Although the Poemia is relatively cheap, we like the way it’s designed and how everything can be neatly stored away. Take off the top cover and you get access to the 1L water container, which you can refill in place or remove using the handle. Next to this is a filter holder, so you can place the ground coffee or ESE espresso pod filter out of the way, depending on which one you’re currently using. There’s also space for the measuring cup. It all means that you don’t have any clutter, with only the group handle needing to be left on display.
Everything is tucked away neatly in the back of the machine, so there’s no clutter
Using the machine is easy. All you have to do is turn it on using the switch at the back and the machine heats up the single boiler to the right temperature, turning on an indicator light when it’s ready. While it’s doing that you can place cups on the mug holder at the front to warm them.

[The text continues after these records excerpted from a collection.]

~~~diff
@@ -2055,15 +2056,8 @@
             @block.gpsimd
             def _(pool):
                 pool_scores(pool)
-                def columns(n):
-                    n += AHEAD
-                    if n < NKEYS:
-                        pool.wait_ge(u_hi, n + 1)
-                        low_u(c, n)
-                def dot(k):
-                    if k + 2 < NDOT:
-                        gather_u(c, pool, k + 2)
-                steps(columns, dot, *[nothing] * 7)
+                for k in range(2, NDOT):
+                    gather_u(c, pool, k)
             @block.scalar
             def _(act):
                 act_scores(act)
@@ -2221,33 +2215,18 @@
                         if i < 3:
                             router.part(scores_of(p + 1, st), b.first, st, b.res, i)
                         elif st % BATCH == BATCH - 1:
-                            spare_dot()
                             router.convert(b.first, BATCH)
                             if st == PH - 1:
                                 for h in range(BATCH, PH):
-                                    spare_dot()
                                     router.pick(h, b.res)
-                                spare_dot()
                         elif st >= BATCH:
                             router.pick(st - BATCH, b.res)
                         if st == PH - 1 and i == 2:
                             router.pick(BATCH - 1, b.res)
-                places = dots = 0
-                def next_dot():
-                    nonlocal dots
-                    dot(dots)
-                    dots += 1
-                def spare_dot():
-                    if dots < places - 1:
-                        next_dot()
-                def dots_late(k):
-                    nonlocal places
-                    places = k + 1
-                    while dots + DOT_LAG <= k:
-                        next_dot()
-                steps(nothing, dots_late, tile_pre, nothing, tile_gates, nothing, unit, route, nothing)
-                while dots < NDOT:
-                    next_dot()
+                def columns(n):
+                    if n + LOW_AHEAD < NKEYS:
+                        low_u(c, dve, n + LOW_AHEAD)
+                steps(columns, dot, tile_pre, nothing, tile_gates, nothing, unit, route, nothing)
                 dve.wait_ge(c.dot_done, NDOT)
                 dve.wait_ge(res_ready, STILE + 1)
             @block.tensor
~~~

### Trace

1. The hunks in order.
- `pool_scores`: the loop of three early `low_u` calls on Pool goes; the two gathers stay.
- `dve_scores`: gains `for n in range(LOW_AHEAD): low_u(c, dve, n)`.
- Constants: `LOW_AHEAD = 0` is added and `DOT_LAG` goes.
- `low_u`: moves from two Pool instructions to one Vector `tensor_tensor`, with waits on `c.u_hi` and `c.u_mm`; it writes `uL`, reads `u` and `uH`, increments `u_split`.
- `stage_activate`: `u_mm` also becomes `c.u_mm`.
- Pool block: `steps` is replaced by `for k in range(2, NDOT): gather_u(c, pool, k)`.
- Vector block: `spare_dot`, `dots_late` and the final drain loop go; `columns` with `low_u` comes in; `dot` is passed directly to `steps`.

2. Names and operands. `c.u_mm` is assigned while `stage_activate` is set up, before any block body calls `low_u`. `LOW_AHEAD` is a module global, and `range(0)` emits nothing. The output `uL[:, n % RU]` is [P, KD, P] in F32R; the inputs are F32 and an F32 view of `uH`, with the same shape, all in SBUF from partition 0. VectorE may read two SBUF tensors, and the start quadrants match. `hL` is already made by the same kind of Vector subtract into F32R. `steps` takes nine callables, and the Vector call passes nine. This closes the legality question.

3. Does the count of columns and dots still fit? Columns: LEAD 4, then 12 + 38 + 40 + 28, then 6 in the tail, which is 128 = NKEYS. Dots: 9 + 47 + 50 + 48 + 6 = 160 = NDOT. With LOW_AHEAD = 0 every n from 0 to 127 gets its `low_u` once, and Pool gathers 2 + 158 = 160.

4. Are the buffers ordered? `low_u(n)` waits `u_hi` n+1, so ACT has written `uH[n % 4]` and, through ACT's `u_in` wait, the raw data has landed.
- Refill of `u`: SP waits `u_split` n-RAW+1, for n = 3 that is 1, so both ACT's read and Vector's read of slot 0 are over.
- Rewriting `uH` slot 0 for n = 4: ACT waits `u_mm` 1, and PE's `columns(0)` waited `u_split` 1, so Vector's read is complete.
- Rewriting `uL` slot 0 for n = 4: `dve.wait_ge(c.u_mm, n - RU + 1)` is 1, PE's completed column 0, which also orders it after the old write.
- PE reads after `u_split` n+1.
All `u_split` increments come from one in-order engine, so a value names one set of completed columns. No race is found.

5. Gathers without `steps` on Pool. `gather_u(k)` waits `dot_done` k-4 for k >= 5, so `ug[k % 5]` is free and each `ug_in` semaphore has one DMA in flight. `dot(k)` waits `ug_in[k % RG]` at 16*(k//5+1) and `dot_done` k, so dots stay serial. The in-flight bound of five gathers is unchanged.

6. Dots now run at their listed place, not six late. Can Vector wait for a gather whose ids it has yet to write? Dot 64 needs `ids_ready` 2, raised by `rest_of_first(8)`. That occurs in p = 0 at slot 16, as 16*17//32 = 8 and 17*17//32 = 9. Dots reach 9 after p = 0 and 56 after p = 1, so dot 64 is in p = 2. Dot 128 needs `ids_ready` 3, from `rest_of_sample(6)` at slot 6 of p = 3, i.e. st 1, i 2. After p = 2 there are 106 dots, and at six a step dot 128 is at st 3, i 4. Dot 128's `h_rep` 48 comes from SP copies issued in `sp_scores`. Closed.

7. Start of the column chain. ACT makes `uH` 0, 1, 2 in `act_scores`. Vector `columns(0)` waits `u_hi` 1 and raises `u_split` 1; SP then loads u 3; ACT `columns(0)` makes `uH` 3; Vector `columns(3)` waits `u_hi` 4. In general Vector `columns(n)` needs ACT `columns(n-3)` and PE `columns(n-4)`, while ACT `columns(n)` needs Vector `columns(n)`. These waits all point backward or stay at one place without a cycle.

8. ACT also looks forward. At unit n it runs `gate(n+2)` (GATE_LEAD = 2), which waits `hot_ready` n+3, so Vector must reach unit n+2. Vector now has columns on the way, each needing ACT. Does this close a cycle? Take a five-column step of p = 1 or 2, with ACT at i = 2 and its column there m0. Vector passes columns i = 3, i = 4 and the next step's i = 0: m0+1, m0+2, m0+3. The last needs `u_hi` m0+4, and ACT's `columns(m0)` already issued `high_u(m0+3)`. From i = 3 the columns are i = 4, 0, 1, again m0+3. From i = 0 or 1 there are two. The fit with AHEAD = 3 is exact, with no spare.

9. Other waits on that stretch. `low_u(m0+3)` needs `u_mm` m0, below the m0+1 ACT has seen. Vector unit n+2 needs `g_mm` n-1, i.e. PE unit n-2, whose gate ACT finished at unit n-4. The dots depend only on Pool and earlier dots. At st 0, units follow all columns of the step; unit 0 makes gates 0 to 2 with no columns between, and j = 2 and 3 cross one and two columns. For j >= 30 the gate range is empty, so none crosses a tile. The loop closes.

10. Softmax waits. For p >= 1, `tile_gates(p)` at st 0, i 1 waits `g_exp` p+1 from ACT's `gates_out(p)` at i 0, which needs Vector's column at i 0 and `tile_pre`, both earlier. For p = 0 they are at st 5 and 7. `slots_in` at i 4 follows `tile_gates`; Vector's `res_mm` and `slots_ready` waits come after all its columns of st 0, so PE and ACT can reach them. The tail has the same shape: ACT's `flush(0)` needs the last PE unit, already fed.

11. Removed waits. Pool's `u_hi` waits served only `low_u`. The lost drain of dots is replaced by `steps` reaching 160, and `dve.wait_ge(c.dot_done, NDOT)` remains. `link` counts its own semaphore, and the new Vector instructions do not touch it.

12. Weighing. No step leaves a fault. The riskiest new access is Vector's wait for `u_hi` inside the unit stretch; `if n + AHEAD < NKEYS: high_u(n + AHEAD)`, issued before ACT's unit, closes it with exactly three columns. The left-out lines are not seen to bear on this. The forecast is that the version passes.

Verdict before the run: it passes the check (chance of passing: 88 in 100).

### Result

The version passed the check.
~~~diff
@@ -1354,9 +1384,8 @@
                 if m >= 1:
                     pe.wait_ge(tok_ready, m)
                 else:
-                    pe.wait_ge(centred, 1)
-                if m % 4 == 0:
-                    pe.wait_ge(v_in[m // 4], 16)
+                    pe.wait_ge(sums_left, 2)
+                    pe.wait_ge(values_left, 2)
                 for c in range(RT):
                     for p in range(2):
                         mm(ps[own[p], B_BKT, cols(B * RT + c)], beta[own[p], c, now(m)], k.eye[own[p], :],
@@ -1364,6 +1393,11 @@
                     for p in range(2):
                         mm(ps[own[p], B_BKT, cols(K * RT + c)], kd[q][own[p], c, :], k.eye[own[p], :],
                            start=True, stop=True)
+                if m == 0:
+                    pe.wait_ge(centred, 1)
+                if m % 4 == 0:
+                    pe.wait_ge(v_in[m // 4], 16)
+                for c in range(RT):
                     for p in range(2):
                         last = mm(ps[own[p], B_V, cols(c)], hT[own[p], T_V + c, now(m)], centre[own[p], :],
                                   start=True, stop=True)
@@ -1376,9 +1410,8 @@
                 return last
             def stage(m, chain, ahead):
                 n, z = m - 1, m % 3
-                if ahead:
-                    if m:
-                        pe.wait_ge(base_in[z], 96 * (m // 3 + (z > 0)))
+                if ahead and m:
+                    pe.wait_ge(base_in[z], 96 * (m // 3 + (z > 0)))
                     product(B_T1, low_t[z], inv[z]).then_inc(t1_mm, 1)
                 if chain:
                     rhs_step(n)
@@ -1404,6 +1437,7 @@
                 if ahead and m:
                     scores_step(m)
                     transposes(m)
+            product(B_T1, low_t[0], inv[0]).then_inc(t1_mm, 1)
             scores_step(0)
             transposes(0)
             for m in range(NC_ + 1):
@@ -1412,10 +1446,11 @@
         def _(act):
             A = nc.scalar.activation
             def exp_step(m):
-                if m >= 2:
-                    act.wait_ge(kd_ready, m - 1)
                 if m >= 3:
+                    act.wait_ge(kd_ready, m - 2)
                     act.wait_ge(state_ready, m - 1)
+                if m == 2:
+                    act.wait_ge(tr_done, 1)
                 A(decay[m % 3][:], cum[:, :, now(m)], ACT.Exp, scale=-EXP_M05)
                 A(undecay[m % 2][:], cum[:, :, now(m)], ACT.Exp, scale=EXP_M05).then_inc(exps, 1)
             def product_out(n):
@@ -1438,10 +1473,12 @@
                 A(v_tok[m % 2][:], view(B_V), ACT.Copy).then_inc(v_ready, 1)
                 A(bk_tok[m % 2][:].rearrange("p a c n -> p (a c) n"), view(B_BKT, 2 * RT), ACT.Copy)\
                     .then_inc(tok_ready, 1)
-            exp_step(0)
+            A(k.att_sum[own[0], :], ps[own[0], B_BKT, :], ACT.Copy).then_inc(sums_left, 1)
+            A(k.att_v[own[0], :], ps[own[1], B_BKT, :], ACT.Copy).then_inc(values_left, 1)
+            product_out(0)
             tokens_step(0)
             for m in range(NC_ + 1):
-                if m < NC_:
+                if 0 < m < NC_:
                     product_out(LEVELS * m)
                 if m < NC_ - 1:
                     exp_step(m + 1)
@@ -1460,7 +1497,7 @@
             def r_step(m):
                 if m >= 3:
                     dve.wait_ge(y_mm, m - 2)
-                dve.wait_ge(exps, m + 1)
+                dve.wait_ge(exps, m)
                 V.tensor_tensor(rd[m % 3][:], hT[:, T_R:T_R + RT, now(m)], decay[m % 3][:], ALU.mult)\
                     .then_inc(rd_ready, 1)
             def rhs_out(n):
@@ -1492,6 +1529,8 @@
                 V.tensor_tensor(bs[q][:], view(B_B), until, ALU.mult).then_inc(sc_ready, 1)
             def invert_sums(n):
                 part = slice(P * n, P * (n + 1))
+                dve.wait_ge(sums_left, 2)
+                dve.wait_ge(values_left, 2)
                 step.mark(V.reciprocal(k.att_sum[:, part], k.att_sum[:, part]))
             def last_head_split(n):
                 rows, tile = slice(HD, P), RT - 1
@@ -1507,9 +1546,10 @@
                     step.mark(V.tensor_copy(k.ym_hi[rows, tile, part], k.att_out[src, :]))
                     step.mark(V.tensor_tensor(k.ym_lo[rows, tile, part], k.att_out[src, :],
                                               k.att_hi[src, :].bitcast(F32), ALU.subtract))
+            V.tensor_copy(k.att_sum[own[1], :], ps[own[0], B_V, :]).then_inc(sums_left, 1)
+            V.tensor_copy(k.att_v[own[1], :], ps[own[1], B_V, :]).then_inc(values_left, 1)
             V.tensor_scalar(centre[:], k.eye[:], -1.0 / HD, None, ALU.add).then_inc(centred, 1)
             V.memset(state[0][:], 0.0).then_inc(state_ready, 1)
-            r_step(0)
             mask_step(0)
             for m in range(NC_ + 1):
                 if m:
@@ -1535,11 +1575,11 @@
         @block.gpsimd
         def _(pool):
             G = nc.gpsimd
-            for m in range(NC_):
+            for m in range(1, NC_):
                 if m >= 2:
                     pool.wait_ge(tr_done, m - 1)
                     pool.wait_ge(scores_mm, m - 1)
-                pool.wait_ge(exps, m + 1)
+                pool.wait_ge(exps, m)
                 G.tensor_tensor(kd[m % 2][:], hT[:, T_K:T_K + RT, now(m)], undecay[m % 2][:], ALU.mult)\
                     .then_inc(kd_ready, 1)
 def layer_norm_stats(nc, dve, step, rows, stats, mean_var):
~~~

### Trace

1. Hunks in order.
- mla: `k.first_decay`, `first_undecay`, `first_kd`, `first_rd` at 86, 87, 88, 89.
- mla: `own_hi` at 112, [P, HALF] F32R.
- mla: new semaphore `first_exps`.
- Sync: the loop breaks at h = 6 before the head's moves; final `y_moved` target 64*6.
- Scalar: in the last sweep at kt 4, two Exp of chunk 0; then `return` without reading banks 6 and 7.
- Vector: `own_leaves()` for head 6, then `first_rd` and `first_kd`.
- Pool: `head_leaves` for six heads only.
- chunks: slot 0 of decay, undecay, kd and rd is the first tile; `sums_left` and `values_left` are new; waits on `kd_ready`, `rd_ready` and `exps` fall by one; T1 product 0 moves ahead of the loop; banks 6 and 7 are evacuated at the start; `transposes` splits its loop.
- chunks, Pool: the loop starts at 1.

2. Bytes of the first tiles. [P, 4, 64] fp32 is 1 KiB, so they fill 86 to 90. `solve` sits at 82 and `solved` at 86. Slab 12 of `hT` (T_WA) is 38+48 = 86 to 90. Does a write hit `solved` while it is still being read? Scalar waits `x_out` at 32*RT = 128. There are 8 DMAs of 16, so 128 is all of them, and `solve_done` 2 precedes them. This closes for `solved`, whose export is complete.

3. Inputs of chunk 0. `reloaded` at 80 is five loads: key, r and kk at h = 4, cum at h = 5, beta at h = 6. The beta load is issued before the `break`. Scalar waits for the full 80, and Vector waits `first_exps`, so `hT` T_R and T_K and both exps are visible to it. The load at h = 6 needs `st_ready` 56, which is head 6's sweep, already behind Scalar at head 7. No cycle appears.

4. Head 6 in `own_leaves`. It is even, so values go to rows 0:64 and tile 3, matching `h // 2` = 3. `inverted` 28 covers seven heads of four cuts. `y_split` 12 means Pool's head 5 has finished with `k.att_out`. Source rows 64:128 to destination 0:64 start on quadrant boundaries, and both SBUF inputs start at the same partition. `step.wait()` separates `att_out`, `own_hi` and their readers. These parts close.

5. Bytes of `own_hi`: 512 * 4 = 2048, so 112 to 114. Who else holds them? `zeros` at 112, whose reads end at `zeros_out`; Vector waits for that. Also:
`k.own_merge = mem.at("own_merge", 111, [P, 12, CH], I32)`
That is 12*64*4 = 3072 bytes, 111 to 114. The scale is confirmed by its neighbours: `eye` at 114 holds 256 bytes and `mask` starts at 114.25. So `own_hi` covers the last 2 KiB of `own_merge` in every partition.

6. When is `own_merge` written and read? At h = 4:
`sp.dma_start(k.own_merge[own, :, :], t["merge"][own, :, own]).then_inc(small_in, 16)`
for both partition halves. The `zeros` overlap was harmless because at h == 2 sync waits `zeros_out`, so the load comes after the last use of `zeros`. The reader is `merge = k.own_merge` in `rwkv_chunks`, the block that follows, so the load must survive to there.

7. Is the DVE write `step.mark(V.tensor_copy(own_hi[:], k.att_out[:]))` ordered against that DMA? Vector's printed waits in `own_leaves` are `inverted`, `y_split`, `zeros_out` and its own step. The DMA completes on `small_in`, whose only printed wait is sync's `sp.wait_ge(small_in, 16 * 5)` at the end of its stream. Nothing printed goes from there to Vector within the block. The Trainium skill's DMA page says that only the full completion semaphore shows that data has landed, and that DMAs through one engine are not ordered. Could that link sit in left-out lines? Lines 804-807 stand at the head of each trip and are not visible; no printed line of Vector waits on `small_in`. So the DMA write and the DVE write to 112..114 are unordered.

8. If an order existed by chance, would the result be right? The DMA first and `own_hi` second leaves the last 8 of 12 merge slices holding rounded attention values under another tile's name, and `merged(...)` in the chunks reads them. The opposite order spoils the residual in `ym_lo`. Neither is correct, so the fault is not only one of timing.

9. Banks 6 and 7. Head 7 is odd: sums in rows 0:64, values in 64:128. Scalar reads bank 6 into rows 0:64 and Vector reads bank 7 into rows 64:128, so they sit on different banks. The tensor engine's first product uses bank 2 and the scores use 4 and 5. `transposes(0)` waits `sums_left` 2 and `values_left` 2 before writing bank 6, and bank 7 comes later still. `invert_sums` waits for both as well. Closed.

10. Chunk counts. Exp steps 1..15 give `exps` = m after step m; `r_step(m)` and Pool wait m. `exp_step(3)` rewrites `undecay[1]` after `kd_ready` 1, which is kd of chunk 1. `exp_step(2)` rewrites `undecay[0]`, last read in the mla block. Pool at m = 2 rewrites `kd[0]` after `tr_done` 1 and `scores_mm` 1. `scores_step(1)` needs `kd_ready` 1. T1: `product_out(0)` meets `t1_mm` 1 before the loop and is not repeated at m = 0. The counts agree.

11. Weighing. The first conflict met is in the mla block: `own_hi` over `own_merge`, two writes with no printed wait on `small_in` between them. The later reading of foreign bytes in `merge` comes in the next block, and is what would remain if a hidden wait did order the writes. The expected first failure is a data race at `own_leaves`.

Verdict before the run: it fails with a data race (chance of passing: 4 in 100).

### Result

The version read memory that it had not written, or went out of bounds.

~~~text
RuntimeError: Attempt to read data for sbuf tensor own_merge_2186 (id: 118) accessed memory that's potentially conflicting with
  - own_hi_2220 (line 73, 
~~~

We made our espresso shots using ground coffee poured into the group handle. The manual doesn’t say that the coffee needs to be tamped; however, using the flat bottom of the measuring spoon to flatten the coffee into the filter is a good idea and gave us better results.
Next you need to clip the group handle into position. It’s a strange design, with the handle mounted on a slight spring. When you let go of it, the handle moves to the left slightly. It makes it harder to line up the spouts if you want to fill two cups.
There’s only 75mm of clearance underneath the group handle, so our test mug wouldn’t fit. You may need to buy some smaller mugs or espresso cups, decanting into a larger cup if you want to make a longer drink, such as an Americano.
With everything in place, you just need to turn the dial on the front to the left and pump kicks in. The group handle has a pressurised filter in it, designed to make extra creamy crema. Indeed, our espresso glasses finished up with very thick crema on top.
The pressurised group handle gives you thick crema, but it’s a little foamy
On a first glance, the cream looks pretty good, but closer inspection shows a couple of minor problems with it. First, the colour’s not quite right and the foam isn’t quite as dark as we’d ideally like. Secondly, it’s very frothy and lacks the smooth, oily appearance we’d expect from an espresso shot.